七天之內,她必須想出對策,破解這三重殺招。
鐵盒那一聲細微的「咔」,一直在腦中盤旋不散。
她分不清聲響來自鐵盒本身,還是姐姐那邊,有什麼東西碎裂。
若是鐵盒開裂,還能維持幾次通訊。
若是姐姐那邊器物破損,姐姐眼下安危難料。
林知晚將鐵盒放回枕下,忽然想起姐姐所說,小廝會在子時翻牆。
冷院外牆有兩道門,小廝會從何處翻入?
若是後牆根,會不會正好撞上刻痕之人?
她驟然睜眼,望向窗外沉沉夜色。
心底生出一個大膽想法。
倘若小廝翻牆當夜,讓刻痕人與小廝正面撞上。
敵人手中的棋子,便能為她所用。
「青黛。
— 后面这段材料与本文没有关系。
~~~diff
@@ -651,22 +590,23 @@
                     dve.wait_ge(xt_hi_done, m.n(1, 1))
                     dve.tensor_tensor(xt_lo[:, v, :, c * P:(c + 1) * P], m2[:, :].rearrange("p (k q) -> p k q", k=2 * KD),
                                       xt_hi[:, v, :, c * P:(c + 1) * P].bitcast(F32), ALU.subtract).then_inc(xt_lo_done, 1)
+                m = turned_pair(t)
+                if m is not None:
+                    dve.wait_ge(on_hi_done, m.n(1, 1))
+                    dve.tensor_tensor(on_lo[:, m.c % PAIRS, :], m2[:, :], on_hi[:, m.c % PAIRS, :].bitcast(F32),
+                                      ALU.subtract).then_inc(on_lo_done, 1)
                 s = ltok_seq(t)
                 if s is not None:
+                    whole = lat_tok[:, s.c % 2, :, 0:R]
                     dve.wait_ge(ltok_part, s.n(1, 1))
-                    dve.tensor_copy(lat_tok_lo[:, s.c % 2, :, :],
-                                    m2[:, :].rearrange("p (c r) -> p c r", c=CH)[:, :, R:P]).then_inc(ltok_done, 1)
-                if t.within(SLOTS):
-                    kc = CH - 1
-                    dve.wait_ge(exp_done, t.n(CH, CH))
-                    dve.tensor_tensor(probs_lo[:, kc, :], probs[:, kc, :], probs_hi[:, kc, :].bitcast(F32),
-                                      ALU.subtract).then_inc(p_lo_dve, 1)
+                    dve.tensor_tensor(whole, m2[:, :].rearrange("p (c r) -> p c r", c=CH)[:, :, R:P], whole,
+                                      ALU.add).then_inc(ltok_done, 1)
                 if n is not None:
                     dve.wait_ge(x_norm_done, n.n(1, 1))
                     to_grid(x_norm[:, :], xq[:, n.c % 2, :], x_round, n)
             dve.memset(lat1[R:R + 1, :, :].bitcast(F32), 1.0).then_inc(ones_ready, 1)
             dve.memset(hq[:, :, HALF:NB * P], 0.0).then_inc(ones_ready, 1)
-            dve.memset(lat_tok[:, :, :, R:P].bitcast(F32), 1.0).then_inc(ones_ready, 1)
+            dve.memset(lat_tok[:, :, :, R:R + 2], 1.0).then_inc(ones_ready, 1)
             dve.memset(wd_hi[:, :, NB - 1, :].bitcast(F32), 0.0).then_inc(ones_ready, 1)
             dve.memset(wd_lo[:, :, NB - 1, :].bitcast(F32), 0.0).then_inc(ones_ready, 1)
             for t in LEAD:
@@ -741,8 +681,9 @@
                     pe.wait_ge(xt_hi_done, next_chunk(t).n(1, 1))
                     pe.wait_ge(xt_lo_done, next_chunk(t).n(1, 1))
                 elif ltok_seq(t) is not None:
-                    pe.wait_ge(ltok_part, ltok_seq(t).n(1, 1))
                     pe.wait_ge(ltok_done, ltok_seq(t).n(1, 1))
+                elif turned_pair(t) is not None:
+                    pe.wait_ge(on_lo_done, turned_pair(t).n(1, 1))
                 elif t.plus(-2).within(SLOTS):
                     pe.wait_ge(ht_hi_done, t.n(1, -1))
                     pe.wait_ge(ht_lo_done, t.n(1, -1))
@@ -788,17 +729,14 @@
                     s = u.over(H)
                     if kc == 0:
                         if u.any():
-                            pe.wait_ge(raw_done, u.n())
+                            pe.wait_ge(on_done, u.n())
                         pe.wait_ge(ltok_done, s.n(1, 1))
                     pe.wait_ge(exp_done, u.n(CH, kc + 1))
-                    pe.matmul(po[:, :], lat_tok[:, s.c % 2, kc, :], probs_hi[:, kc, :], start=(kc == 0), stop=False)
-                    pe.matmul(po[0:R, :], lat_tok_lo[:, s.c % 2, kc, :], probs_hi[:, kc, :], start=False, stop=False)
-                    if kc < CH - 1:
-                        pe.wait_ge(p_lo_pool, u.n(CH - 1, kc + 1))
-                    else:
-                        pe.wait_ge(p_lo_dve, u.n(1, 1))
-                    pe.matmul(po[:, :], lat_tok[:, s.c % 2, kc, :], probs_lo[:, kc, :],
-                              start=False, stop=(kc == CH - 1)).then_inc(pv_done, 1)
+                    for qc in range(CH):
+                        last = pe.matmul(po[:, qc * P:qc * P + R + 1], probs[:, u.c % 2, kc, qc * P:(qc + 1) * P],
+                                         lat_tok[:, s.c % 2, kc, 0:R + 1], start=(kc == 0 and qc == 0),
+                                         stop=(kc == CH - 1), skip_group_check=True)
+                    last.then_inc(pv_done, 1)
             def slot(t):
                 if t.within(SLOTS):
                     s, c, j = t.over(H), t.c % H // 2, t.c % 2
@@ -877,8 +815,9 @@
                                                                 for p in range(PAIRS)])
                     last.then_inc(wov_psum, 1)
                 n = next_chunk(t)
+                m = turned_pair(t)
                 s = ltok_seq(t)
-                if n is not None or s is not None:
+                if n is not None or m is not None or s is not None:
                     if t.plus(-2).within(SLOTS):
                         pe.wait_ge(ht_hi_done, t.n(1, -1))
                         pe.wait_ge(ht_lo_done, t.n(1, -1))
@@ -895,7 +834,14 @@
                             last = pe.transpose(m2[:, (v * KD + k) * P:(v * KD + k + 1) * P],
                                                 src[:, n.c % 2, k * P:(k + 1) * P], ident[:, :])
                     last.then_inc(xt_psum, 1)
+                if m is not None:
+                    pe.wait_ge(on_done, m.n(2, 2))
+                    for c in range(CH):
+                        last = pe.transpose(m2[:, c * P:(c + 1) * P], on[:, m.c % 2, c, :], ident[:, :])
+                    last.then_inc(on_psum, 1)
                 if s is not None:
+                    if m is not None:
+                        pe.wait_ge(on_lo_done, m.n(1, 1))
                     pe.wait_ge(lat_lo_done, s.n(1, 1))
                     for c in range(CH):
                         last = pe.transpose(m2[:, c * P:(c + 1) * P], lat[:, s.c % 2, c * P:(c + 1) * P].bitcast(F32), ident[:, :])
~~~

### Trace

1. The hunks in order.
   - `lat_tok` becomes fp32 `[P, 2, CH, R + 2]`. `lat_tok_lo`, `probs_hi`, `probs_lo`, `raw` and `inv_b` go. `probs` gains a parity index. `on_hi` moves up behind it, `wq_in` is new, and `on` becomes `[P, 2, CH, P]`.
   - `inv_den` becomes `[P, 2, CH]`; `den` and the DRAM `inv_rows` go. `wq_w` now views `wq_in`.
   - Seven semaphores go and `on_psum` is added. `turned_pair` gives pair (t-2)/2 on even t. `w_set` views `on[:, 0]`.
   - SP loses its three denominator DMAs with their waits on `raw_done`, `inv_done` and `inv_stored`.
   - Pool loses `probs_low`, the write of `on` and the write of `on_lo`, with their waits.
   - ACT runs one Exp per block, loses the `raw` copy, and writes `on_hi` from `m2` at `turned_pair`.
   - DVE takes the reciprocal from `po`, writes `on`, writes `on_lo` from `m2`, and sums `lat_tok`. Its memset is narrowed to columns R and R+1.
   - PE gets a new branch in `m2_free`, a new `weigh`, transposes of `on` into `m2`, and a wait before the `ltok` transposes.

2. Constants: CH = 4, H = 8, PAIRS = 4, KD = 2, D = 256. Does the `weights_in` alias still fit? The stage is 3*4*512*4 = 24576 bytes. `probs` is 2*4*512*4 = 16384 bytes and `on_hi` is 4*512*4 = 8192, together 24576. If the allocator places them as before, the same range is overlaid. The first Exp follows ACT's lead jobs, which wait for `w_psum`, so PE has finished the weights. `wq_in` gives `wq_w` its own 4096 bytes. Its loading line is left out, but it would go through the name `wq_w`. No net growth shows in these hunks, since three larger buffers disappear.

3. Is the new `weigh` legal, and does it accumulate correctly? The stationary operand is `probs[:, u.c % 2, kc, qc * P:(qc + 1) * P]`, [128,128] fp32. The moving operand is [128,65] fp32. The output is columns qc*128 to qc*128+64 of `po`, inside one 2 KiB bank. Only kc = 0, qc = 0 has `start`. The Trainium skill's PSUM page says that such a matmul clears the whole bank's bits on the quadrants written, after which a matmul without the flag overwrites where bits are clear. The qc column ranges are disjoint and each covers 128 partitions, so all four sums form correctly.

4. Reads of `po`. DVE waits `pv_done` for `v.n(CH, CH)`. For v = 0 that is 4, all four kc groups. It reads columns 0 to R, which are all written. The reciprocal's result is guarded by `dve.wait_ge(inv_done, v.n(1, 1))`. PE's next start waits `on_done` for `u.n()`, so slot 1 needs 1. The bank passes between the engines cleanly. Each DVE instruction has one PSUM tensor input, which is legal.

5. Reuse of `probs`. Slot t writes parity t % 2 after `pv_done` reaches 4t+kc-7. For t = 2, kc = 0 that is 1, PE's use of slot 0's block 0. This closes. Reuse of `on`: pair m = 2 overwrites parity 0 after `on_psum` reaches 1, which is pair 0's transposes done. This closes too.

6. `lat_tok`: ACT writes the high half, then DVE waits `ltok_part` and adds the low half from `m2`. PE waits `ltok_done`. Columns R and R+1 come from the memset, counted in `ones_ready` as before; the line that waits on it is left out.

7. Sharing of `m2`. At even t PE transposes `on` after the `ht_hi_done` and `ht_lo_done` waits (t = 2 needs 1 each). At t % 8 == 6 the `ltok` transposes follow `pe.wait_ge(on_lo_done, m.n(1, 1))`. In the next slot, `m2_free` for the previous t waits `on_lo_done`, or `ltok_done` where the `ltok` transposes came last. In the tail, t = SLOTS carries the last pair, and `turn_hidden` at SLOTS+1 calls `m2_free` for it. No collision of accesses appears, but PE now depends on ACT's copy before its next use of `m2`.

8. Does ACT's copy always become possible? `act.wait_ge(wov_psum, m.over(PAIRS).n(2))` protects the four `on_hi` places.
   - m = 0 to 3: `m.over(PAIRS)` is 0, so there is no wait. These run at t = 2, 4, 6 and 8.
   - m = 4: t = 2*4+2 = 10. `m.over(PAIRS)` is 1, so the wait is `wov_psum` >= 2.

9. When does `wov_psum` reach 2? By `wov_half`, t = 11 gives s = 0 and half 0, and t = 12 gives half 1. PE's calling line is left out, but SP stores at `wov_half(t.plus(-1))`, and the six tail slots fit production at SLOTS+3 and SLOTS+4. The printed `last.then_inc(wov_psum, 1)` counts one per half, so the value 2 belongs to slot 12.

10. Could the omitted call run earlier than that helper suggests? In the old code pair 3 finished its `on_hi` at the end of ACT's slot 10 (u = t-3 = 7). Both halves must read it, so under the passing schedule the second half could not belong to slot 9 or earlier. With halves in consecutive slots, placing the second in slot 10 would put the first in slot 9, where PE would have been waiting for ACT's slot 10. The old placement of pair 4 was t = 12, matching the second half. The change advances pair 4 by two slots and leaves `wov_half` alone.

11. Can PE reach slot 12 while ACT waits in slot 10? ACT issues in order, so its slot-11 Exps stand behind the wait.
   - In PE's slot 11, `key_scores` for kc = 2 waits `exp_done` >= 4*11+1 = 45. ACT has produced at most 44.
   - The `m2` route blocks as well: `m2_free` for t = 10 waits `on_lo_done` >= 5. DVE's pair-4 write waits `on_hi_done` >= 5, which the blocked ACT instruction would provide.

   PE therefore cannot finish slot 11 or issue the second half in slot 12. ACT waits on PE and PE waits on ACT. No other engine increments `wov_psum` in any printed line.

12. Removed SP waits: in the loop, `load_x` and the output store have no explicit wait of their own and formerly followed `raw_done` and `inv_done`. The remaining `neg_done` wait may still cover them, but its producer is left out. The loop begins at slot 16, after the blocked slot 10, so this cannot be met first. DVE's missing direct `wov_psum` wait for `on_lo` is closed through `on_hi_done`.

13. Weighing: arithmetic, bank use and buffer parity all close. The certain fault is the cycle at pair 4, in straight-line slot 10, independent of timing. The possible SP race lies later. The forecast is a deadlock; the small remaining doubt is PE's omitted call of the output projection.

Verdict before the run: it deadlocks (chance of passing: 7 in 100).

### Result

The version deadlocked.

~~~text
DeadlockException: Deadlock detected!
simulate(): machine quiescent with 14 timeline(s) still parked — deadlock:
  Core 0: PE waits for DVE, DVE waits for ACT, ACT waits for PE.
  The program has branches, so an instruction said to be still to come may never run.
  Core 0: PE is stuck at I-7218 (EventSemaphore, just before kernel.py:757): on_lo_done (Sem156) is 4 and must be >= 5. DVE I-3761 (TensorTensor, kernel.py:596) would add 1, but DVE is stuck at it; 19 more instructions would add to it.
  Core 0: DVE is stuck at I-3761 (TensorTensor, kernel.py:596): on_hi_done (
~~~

」
青黛立刻靠近:「小姐?」
林知晚指尖在床板輕叩三下,節奏和鐵盒暗號一致。
並非傳訊,只是思緒流轉間的下意識動作。
「冷院外牆,後牆根一帶,夜裡可有巡守?」
青黛略一回想,搖了搖頭:「冷院地處偏僻,巡夜梆子只走到前院柴房便折返。後牆根荒草叢生,連周嬤嬤都嫌泥土髒鞋,極少踏足。」
林知晚指尖收攏。
刻痕人叩牆計數之後,會在牆根短暫蹲守。
如果小廝翻牆地點恰好選在後牆根,兩人相遇的機會極大。
有兩件事需要確認。
刻痕人蹲守的準確時辰,以及小廝翻牆的確切位置。
「青黛,明日開始,你每日子時前後,去後牆根附近藏一炷香。」林知晚壓低聲音,「不要明火,只將香插在牆根石縫。天亮前香若被拔走或是折斷,立刻回來稟報。」
青黛一愣:「小姐覺得後牆根有人?」
「不是猜測。」林知晚看著她,「刻痕人叩牆之後會在牆根停留。小廝若也選在後牆根翻牆,兩撥人必會相遇。」
青黛臉色微變,很快定下心神點頭:「奴婢記下了。」
「切記,只藏香,不蹲守,不尾隨。」林知晚加重語氣,「刻痕人身份不明,萬萬不可暴露自身。」
青黛重重頷首。
林知晚靠回床頭。
七天之後,三重殺招一同收網。
倘若能把刻痕人這個變數,置入這盤局中。
敵人布下的三重圈套,就會多出一重預料之外的衝突。
檀香味,叩牆計數,牆根蹲守。
刻痕人的行事模式,她已經摸清大半。
唯一未知,此人究竟是敵,還是友。
但這無關緊要。
絕境之中,身份未定的棋子,遠比一眼看透的敵人更有利用價值。